README.install

Written by:
  Kevin J. Bowers, Ph.D.
  Plasma Physics Group (X-1)
  Applied Physics Divison
  Los Alamos National Lab
March/April 2004 - Original version

===================================
Overview of how to install the code
===================================

Step 1: Run install
-------------------

For example, to build the code for the ss2.lanl.gov cluster (Pentium 4, V4
hardware acceleration enabled with LAM-MPI), from the directory where vpic
was unpacked, type:

./install ss2.lanl.gov

A list of supported machines can be found by typing:

ls machine

If your machine cannot be found in that directory, you can port the code by
writing a machine description file. See README.porting for details.

The install script assumes you have "imake" and GNU make ("gmake") on your
system. Once the install script is complete, there will be two files created:

libvpic.EXTENSION.a
build.EXTENSION

EXTENSION depends on the machine type. For ss2.lanl.gov, EXTENSION is ss2.
These two files consitute the code for that platform. There will also be a
file called "Makefile" created. This is the platform specific GNU Makefile
used to build the code.

Note: You can run the install script multiple times to install the code
for multiple platforms if you are so inclined.

Step 2 (optional): Copy build script into your path
---------------------------------------------------

You might want to copy (and rename) 'build.EXTENSION' to some convenient
directory in your path. So long as you do not move 'libvpic.EXTENSION.a', the
build script should work wherever it is put and wherever it is run.

Step 3 (optional): Run tests to verify the install is okay
----------------------------------------------------------

In the "sample/test" directory hierarchy, there are a number of input deck
tests to verify the low level functionality of vpic. In "sample/bench" there
are benchmark input decks to augment the above test suite. "sample" itself
contains a number of input decks to demonstrate physics capabilities.

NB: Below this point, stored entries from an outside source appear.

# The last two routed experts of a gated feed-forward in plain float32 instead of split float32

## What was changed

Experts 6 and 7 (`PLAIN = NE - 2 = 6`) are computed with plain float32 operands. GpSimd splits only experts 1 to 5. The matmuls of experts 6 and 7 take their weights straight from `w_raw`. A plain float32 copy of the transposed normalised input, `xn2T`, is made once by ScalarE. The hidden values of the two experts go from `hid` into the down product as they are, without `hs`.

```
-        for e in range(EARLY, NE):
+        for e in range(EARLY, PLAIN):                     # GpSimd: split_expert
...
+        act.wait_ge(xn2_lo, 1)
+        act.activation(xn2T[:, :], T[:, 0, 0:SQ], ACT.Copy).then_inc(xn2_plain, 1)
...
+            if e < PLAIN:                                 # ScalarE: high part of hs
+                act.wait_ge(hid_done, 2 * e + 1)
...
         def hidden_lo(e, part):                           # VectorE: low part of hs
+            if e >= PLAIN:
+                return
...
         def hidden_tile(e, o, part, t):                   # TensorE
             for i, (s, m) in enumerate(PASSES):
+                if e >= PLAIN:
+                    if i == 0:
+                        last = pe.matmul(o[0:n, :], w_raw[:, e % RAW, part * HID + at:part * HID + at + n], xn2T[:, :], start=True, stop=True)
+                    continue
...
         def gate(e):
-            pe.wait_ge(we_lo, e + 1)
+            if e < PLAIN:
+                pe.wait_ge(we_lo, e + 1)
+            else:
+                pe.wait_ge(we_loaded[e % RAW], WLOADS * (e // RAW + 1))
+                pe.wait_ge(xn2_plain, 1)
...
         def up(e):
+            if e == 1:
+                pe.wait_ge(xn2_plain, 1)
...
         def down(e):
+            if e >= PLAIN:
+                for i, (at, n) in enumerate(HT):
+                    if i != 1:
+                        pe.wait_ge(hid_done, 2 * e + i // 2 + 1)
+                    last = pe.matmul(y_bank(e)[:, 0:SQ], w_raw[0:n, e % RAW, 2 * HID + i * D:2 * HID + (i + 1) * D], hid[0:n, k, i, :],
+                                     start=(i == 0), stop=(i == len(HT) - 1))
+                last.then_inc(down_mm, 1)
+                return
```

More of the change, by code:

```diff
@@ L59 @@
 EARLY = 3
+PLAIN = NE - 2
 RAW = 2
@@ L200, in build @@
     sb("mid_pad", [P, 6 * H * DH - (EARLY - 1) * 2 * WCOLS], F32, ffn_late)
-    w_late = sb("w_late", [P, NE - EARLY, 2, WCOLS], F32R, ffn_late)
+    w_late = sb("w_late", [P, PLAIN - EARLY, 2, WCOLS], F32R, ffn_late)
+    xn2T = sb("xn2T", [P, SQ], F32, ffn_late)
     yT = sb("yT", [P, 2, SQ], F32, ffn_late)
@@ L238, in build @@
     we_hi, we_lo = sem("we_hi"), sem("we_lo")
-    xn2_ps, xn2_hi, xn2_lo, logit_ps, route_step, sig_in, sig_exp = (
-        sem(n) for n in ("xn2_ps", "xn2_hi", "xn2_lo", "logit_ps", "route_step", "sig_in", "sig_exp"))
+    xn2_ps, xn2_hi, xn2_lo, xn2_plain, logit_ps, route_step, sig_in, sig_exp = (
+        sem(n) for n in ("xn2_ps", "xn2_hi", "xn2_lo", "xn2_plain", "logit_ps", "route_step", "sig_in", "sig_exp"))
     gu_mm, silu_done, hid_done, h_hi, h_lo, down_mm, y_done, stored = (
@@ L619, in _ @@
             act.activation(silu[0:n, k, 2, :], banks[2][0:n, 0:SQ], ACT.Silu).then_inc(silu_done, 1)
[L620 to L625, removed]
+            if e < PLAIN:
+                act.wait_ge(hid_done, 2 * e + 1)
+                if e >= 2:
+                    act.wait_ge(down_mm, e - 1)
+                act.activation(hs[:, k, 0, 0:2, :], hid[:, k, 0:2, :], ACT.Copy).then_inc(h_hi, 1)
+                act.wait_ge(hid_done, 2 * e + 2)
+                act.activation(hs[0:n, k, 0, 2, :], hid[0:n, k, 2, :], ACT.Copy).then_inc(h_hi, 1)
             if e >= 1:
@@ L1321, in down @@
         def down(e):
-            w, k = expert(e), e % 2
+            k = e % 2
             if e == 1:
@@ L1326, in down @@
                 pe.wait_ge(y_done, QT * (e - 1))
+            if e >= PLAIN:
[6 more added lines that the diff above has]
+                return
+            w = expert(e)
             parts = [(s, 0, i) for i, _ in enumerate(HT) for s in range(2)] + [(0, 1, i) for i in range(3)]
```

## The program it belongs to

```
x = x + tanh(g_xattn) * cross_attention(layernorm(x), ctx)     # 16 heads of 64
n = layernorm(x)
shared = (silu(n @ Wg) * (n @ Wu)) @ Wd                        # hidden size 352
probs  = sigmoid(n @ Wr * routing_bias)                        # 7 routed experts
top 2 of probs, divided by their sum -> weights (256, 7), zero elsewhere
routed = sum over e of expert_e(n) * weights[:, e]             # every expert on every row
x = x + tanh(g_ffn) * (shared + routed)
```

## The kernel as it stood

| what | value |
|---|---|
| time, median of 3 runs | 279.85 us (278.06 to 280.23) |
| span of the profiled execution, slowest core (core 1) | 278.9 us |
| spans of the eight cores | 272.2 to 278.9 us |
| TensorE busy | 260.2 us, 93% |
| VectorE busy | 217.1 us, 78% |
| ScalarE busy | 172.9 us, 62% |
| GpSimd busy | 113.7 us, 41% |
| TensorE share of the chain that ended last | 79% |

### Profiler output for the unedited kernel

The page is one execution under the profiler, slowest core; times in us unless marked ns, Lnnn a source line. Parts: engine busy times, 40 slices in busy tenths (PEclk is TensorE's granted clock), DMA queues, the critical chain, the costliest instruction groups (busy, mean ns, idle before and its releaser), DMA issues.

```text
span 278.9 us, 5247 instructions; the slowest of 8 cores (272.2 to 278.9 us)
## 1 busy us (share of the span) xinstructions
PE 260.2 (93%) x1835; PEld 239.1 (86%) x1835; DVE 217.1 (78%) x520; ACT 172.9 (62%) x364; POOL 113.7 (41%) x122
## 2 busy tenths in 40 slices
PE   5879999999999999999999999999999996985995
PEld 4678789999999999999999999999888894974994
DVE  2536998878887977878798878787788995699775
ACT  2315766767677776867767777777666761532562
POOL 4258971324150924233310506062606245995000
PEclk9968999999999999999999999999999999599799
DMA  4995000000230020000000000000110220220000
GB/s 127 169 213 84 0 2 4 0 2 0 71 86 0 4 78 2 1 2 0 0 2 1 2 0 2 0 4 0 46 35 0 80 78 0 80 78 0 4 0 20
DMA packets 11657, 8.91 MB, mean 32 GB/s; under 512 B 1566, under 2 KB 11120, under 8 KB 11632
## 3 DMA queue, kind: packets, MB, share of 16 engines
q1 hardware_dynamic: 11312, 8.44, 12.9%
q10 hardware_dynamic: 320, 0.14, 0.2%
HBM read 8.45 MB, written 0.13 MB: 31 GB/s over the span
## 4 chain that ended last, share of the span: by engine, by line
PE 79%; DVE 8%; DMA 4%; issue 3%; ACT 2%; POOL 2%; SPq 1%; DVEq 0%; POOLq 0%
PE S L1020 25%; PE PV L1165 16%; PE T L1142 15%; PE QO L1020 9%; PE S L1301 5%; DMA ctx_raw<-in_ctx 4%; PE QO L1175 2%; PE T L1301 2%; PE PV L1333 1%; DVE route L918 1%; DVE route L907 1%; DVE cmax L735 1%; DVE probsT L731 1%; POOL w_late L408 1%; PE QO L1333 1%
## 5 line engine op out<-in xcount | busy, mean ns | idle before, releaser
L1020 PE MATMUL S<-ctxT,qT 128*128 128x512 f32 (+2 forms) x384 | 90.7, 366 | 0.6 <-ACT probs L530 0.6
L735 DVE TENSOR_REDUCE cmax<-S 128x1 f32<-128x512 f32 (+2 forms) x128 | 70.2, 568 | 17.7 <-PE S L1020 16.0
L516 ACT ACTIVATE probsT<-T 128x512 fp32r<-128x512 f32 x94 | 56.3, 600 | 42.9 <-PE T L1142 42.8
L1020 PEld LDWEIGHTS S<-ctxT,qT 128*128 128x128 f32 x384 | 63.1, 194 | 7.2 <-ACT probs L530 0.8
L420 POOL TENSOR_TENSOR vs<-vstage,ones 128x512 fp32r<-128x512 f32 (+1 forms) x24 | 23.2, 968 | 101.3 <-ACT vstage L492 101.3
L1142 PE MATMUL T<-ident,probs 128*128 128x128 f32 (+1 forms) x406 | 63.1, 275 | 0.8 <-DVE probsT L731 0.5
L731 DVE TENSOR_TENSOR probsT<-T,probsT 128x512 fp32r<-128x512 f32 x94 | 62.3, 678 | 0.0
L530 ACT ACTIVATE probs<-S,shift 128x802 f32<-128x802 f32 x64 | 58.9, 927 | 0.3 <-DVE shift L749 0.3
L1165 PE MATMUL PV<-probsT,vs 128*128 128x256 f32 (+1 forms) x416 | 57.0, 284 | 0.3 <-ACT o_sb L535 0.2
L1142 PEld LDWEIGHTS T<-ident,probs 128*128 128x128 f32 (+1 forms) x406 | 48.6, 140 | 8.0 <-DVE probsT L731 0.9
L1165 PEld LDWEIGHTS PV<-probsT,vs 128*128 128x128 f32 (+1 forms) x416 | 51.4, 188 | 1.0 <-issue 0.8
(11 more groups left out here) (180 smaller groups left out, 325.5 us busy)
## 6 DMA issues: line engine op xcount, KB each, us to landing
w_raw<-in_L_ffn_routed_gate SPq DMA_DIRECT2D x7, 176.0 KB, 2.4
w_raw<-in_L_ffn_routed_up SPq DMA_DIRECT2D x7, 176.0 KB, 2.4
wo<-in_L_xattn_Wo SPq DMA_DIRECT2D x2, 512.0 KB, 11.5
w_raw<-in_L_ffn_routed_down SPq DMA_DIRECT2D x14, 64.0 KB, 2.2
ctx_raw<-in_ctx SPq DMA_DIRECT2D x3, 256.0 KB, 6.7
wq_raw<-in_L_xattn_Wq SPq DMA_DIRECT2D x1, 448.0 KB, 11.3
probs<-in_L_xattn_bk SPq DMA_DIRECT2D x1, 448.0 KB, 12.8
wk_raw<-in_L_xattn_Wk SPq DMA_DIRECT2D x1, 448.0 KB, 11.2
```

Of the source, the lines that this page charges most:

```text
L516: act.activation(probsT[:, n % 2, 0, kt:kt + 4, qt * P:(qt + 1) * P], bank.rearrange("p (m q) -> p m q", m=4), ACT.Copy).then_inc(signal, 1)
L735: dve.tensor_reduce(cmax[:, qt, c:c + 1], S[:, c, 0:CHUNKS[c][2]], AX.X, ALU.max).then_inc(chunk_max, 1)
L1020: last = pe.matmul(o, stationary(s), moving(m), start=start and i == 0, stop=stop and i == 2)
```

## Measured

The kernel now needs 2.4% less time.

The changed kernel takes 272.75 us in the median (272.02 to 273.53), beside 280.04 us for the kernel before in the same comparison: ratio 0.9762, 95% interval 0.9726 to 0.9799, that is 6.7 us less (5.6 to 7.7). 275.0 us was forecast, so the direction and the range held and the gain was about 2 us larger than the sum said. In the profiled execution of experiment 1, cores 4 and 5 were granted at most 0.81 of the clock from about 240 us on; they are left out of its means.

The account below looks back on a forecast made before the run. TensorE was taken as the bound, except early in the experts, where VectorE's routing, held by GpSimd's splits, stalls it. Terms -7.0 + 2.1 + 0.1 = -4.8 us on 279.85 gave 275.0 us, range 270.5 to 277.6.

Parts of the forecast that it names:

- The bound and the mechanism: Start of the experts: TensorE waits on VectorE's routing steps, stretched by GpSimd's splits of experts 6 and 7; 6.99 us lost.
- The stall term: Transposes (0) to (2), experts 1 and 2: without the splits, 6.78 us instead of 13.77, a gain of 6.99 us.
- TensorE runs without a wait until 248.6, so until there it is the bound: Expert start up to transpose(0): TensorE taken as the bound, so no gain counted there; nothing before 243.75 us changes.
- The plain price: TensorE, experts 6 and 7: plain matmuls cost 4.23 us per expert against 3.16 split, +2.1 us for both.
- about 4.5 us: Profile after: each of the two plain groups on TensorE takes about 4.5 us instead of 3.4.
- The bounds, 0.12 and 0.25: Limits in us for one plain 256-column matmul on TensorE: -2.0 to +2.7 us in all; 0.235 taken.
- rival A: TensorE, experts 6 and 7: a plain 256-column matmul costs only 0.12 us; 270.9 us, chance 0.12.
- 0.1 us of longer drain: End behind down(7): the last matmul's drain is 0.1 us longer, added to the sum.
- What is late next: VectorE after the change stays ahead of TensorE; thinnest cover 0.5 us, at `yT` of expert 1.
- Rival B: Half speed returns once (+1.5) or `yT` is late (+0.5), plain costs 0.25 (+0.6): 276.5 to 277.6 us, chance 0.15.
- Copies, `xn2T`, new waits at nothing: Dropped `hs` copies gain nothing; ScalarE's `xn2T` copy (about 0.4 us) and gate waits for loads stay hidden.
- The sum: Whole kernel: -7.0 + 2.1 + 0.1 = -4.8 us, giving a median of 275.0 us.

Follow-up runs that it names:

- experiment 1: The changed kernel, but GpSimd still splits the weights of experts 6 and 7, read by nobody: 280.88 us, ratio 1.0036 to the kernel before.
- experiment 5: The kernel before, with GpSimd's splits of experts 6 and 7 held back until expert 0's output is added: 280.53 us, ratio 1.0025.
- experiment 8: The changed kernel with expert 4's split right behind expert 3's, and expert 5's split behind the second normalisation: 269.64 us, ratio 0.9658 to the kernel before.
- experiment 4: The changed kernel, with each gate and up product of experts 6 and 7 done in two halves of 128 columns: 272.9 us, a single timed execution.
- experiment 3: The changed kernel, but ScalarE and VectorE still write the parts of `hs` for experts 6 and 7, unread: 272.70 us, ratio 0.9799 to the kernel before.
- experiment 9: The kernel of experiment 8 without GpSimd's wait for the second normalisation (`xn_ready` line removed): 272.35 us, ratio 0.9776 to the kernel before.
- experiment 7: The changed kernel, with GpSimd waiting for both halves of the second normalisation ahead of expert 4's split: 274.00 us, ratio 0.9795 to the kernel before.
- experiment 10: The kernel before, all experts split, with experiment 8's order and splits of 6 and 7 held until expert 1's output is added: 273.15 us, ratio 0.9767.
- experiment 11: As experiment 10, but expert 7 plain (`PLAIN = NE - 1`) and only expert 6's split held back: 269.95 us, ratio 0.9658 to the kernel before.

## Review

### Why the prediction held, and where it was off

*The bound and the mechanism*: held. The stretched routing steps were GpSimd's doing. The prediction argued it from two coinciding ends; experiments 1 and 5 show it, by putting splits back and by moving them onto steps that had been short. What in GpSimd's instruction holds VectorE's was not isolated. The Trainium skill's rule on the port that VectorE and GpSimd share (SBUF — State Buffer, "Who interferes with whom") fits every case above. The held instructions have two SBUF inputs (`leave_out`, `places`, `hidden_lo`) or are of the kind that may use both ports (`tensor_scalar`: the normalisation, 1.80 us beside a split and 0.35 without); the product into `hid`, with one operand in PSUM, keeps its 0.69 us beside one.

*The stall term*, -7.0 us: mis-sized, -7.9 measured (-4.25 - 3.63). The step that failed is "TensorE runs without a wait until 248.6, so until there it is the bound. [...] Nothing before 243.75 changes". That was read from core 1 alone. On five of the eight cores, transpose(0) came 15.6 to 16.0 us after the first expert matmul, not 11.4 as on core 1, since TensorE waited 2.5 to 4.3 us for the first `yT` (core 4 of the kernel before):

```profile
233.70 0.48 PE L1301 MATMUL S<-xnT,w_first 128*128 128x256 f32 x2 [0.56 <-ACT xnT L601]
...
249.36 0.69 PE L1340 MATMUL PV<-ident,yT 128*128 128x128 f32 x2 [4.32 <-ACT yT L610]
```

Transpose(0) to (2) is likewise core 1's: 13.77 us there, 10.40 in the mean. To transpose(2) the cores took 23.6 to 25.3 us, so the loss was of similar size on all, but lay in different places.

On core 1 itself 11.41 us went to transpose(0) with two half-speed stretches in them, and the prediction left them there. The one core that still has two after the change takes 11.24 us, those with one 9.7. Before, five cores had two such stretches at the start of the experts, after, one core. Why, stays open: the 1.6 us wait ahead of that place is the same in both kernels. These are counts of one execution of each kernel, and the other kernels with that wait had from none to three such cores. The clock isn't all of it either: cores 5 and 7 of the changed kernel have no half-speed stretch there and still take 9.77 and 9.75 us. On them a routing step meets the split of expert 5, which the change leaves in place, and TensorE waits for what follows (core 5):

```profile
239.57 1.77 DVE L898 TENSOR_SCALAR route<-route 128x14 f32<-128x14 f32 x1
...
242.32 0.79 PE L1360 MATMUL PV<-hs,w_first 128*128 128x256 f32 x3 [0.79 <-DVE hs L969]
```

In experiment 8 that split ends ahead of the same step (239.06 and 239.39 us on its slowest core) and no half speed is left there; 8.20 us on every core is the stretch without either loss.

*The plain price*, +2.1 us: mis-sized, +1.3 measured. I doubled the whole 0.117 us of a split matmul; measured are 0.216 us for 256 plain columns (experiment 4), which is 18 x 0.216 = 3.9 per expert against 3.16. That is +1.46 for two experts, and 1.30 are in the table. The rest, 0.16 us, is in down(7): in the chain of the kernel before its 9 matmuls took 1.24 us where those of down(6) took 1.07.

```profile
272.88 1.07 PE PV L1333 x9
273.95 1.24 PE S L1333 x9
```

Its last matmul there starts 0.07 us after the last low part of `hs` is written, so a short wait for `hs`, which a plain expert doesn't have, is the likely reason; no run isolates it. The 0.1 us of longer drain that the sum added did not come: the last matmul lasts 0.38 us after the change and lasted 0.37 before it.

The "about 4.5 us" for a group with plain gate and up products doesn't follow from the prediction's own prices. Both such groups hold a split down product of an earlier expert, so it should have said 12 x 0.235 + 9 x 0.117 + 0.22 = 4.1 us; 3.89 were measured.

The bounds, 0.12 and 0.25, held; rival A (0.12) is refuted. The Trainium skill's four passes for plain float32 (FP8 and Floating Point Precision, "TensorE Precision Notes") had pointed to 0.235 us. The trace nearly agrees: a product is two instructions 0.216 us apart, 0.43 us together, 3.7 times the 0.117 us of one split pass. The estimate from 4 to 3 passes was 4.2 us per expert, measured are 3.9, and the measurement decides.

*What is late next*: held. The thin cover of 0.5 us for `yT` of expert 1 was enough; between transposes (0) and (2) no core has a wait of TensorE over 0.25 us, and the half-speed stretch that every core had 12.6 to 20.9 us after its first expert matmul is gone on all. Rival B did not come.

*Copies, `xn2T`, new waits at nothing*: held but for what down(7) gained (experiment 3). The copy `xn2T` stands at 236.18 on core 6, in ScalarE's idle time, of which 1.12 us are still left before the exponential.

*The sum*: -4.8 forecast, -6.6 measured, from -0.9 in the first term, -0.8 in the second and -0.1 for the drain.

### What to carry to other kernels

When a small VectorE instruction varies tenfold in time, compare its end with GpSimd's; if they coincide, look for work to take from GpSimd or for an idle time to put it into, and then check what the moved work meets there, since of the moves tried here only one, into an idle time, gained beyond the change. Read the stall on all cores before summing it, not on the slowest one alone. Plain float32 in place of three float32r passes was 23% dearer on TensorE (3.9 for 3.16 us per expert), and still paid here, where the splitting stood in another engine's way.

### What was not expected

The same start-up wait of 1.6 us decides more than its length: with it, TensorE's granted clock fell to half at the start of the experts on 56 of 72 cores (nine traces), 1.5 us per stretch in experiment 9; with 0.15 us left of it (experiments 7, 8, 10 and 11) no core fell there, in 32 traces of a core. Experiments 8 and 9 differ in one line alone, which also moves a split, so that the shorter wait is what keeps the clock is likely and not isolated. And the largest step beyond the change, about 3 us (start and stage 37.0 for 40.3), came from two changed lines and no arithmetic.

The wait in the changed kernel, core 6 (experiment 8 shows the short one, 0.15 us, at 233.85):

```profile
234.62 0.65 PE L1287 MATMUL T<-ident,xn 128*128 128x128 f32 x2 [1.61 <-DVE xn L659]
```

======================================================
Other fun things the machine dependent makefile can do
======================================================

gmake clean -> Removes all object files and other junk from src code tree
               Removes vpic library and build script for the current platform 
gmake veryclean -> Removes all object files and other junk from src code tree
                   Removes vpic library and build scripts for all platforms
                   Removes the current platform "Makefile"
gmake preprocessed -> Runs the preprocessing step on the vpic library sources
                      This can be useful due to heavy macro usage in the code.
gmake asm -> Compiles vpic library sources to assembly language
             This can be useful for finding performance saps.

===================
How to use the code
===================

Step 1: Write an input deck
---------------------------

Sample input decks are provided in the "sample" directory. 

Step 2: Use "build" to convert the input deck into an executable 
----------------------------------------------------------------

Run "build.EXTENSION my_input_deck". (Obviously, replace EXTENSION and
my_input_deck with the desired platform and filename.)

This will convert your input deck into an executable simulation named
"my_input_deck.EXTENSION" where EXTENSION depends on the platform you are
compiling for. For example, to build the "harris" sample input deck simulation
on ss2.lanl.gov, assuming the "build.ss2" script is in your path, type:

build.ss2 harris

To run the harris simulation on 16 processors, you would type:

mpirun -np 16 harris.ss2

Step 3: Analyze the results
---------------------------

Depending on the input deck diagnostics, all sorts of files will be dumped out.
The directory "interfaces" has MATLAB, IDL, FORTRAN and C routines to
manipulate dumped data. Also, the user has the ability to write out custom
diagnostics in the "diagnostics" section of the input deck. The dump format
here will depend on the user. Note: MATLAB currently has the most
fully-featured and debugged interface to this code.